Vaccine and Drug Evaluation Centre, Department of Community Health Sciences, University of Manitoba, Winnipeg, MB, Canada.
Pharmacol Res Perspect. 2020 Dec;8(6):e00687. doi: 10.1002/prp2.687.
Characterizing long-term prescription data is challenging due to the time-varying nature of drug use. Conventional approaches summarize time-varying data into categorical variables based on simple measures, such as cumulative dose, while ignoring patterns of use. The loss of information can lead to misclassification and biased estimates of the exposure-outcome association. We introduce a classification method to characterize longitudinal prescription data with an unsupervised machine learning algorithm. We used administrative databases covering virtually all 1.3 million residents of Manitoba and explicitly designed features to describe the average dose, proportion of days covered (PDC), dose change, and dose variability, and clustered the resulting feature space using K-means clustering. We applied this method to metformin use in diabetes patients. We identified 27,786 metformin users and showed that the feature distributions of their metformin use are stable for varying the lengths of follow-up and that these distributions have clear interpretations. We found six distinct metformin user groups: patients with intermittent use, decreasing dose, increasing dose, high dose, and two medium dose groups (one with stable dose and one with highly variable use). Patients in the varying and decreasing dose groups had a higher chance of progression of diabetes than other patients. The method presented in this paper allows for characterization of drug use into distinct and clinically relevant groups in a way that cannot be obtained from merely classifying use by quantiles of overall use.

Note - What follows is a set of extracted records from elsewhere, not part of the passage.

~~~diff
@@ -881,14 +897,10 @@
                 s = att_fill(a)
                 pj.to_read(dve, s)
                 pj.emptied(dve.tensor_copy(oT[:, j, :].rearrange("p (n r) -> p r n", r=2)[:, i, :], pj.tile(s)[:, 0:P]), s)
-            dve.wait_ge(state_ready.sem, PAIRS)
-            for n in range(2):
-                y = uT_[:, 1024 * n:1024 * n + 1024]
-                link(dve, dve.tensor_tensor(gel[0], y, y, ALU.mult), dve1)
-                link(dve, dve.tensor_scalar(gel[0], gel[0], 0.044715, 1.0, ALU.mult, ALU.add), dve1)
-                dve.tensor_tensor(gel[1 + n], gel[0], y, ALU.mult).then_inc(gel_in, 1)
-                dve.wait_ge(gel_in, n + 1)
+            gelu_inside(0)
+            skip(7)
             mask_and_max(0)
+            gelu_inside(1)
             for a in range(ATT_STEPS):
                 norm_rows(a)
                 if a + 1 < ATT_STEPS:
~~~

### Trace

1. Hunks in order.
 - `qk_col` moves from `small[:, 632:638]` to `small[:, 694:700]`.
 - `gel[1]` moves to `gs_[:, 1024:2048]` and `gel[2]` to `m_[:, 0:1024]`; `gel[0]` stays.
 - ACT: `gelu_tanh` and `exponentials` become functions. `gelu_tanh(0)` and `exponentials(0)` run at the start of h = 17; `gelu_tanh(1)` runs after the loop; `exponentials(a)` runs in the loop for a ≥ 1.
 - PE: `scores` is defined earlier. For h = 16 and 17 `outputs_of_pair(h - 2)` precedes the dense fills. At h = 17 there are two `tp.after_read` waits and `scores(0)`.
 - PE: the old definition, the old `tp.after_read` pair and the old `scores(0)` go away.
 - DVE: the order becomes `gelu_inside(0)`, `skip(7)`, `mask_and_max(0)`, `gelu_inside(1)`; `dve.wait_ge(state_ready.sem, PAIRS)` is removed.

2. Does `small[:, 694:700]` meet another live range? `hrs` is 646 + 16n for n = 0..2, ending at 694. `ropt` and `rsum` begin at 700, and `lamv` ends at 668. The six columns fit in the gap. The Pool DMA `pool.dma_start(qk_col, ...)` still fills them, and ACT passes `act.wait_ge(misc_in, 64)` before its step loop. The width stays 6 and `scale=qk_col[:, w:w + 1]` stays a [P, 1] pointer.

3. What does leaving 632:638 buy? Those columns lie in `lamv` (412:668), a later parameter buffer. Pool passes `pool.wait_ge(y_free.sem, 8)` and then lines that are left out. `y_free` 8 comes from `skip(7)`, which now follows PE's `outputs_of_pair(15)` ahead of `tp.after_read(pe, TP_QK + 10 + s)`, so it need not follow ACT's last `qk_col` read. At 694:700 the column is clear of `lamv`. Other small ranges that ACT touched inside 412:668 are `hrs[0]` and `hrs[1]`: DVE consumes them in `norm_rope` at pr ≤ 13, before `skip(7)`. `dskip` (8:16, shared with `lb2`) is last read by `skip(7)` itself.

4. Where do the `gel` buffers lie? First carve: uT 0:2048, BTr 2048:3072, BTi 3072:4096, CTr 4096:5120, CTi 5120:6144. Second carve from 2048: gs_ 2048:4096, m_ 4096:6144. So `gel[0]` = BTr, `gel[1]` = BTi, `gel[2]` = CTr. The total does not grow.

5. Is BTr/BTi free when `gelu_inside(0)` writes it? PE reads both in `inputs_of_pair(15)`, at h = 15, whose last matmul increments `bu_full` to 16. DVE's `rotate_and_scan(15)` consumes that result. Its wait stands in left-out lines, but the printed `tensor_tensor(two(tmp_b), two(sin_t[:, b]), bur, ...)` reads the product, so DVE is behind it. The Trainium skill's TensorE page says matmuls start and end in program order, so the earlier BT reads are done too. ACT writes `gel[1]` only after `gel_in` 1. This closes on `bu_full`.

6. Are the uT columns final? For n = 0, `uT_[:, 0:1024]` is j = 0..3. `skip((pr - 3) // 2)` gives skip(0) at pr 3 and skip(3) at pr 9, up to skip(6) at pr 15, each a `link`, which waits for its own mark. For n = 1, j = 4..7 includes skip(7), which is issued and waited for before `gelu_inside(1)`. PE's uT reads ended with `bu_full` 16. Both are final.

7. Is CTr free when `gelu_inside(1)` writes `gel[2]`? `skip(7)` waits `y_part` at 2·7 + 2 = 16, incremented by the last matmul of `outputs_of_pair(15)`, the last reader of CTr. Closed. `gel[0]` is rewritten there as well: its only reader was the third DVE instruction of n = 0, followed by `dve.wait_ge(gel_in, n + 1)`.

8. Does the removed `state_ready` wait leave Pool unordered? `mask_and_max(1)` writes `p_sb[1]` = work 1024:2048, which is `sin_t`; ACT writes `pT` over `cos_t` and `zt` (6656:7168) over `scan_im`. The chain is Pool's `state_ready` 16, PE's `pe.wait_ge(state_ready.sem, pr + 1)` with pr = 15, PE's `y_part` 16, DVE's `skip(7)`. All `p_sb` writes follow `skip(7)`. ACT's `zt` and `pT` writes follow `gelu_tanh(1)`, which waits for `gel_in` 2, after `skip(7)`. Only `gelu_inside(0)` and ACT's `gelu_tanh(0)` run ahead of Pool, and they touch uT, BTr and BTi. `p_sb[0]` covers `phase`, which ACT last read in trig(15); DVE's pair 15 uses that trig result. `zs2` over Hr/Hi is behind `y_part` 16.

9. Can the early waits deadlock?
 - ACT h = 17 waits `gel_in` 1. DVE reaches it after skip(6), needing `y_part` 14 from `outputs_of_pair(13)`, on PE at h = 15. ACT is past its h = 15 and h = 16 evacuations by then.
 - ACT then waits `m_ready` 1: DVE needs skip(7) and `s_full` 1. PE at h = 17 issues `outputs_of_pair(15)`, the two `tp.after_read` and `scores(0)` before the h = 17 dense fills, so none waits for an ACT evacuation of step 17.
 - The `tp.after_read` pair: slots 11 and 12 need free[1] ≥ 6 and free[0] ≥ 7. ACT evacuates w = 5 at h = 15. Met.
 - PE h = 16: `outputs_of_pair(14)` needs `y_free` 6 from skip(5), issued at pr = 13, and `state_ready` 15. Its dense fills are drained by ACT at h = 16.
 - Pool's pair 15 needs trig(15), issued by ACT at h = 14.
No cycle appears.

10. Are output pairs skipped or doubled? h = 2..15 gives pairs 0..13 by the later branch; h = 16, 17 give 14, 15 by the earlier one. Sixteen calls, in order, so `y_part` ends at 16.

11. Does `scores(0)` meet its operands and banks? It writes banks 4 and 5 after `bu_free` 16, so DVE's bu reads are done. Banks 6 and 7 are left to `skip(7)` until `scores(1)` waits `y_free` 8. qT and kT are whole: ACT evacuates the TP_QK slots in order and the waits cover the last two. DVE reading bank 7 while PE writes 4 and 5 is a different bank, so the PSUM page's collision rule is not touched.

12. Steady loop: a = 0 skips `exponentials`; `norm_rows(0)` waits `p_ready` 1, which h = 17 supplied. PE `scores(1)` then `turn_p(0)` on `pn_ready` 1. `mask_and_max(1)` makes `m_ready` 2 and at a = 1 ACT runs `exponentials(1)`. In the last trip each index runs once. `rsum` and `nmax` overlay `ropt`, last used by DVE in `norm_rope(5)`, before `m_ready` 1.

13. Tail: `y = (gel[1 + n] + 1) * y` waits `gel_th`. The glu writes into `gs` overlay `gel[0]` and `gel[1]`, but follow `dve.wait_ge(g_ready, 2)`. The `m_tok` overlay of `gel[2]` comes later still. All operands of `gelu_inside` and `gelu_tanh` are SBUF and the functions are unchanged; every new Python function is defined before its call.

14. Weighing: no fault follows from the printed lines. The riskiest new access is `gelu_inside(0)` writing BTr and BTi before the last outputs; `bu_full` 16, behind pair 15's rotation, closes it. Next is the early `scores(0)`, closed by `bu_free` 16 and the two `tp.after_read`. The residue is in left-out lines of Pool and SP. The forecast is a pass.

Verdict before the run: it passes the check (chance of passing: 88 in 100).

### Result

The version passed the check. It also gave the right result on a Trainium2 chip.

由于药物使用的时变性质,描述长期处方数据具有挑战性。传统方法根据累积剂量等简单措施将时变数据概括为分类变量,而忽略了使用模式。信息的丢失会导致暴露-结果关联的错误分类和有偏估计。我们引入了一种分类方法,使用无监督机器学习算法来描述纵向处方数据。我们使用了覆盖曼尼托巴省几乎所有 130 万居民的管理数据库,并专门设计了特征来描述平均剂量、覆盖率(PDC)、剂量变化和剂量变异性,并使用 K-均值聚类对生成的特征空间进行聚类。我们将这种方法应用于糖尿病患者的二甲双胍使用情况。我们确定了 27786 名二甲双胍使用者,并表明他们的二甲双胍使用的特征分布在不同的随访长度下是稳定的,并且这些分布有明确的解释。我们发现了六个不同的二甲双胍使用者群体:间歇性使用、剂量减少、剂量增加、高剂量和两个中剂量群体(一个剂量稳定,一个剂量变化大)。剂量变化和剂量减少的患者比其他患者更有可能发展为糖尿病。本文提出的方法允许将药物使用描述为不同的、临床相关的群体,而不仅仅是通过整体使用的分位数进行分类是无法获得的。